The Commercial Appeal now openly joined the effort to stir things up. On two consecutive days, August 8th and 9th, it ran derogatory lead editorials about Judge Brown. The first was headed "More Circus: Ray Confusion grows on judge's vacation", the second was bannered, "Ray Fiasco: Transfer is a solution; talks also would help."

Brown fired back in a phone interview with the newspaper while still on vacation. He said that the Colton-Roberts maneuver was motivated by local Republican politics and was a ploy to try and wreck his credibility. Brown further added that, "It's ridiculous, it's disgusting and it's partisan politics." In response to this, Colton made a comment that revealed a certain empathy with local prosecutor John Campbell. Colton said that Brown was "absolutely correct" in overseeing the original round of rifle testing approved by the appeals court, but then suggested that Brown had overstepped that original authority. Colton stated, "It has been determined that he [Brown] should make the ruling on that issue and that issue alone." Previously, Campbell had expressed concern that Brown was conducting an open ended inquiry when the judge had requested the original FBI test bullets for comparison purposes.

At this point, the FBI stepped forward. U.S. Attorney Veronica Coleman said that the Bureau would agree to turn over the 1968 test fires to county prosecutors "upon a proper request." Campbell responded that his office would request that the Bureau turn over the 1968 test bullets on the condition that the defense paid for further testing. Also, the Atlanta Journal-Constitution on August 15th noted that one of the grooves found on the 1997 test bullets was not mentioned in the examiner's notes from the 1968 FBI test-firing.

Prosecutor Roberts?

On August 16th, Court Clerk Bill Key did something he previously stated he would not do. He delivered an order to Brown's office seeking the return of the Ray files to him. On more than one occasion, Key had said he would not do this until Brown had returned from vacation on August 18th.

On the 18th, and the day before Brown was expected to rule on another round of test-fires, two more surprise turns took place. First, Colton appointed Roberts as a special prosecutor to look into the King case. Campbell immediately filed an emergency appeal over Colton's action, claiming Colton had no authority to name Roberts as a special investigator with subpoena power. Campbell commented: "He's basically going to convene his own little grand jury, I guess. He's going to take evidence and then seal it.... I don't really know where he's going on it."

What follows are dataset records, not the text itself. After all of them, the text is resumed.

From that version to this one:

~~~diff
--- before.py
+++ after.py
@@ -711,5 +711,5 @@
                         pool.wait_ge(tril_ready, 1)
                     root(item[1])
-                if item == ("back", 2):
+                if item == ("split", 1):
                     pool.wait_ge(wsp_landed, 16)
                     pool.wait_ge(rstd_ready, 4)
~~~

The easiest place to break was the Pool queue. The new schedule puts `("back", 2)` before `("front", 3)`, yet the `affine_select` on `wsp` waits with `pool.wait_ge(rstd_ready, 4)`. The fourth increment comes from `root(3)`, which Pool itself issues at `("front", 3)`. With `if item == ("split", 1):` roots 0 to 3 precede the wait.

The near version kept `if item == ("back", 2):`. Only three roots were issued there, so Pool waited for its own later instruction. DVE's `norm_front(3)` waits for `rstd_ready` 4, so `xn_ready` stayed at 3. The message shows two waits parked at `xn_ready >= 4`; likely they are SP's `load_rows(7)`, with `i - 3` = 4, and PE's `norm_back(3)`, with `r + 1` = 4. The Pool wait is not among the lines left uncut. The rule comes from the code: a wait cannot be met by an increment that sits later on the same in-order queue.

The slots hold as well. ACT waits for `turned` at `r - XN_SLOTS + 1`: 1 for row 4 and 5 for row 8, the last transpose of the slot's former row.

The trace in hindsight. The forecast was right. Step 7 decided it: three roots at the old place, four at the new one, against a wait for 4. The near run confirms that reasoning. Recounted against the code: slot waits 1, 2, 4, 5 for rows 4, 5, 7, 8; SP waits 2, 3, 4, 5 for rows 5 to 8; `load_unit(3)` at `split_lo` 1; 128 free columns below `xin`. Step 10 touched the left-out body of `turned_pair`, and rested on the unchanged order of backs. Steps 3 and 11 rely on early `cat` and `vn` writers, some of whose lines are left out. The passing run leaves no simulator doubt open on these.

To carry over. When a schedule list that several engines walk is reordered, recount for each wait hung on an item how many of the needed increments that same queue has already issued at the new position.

Roberts agreed to put his probe on hold until the appeal court ruled on Campbell's motion. Tennessee Attorney General John K. Walkup joined in Campbell's appeal. Now, whether willy-nilly or not, a formal challenge had been mounted and filed over Brown's proceeding and authority. It would be impossible for a court to rule on Colton's actions without touching on Brown's. Roberts seemed to invite the challenge to his new and surprising authority. He said to the Commercial Appeal on August 19th, "If someone wants to challenge it, let them challenge it, and it will go up to the Court of Criminal Appeals."

The combined appeal stated:

Judges Brown and Colton are doing harm to the justice system because of the confusion they have engendered. The public can have no confidence in the reliability of any decisions which may eventually be entered in the wake of these orders.

Meanwhile, the state attorney general in Shelby County, Bill Gibbons, asked the FBI to turn the 1968 test bullets over to the local Criminal Court Clerk's office. Gibbons also said that he was investigating "every credible lead." He then qualified that by saying:

Our position is that James Earl Ray murdered Dr. King and is exactly where he belongs-in prison. The one remaining issue is if anyone helped Ray.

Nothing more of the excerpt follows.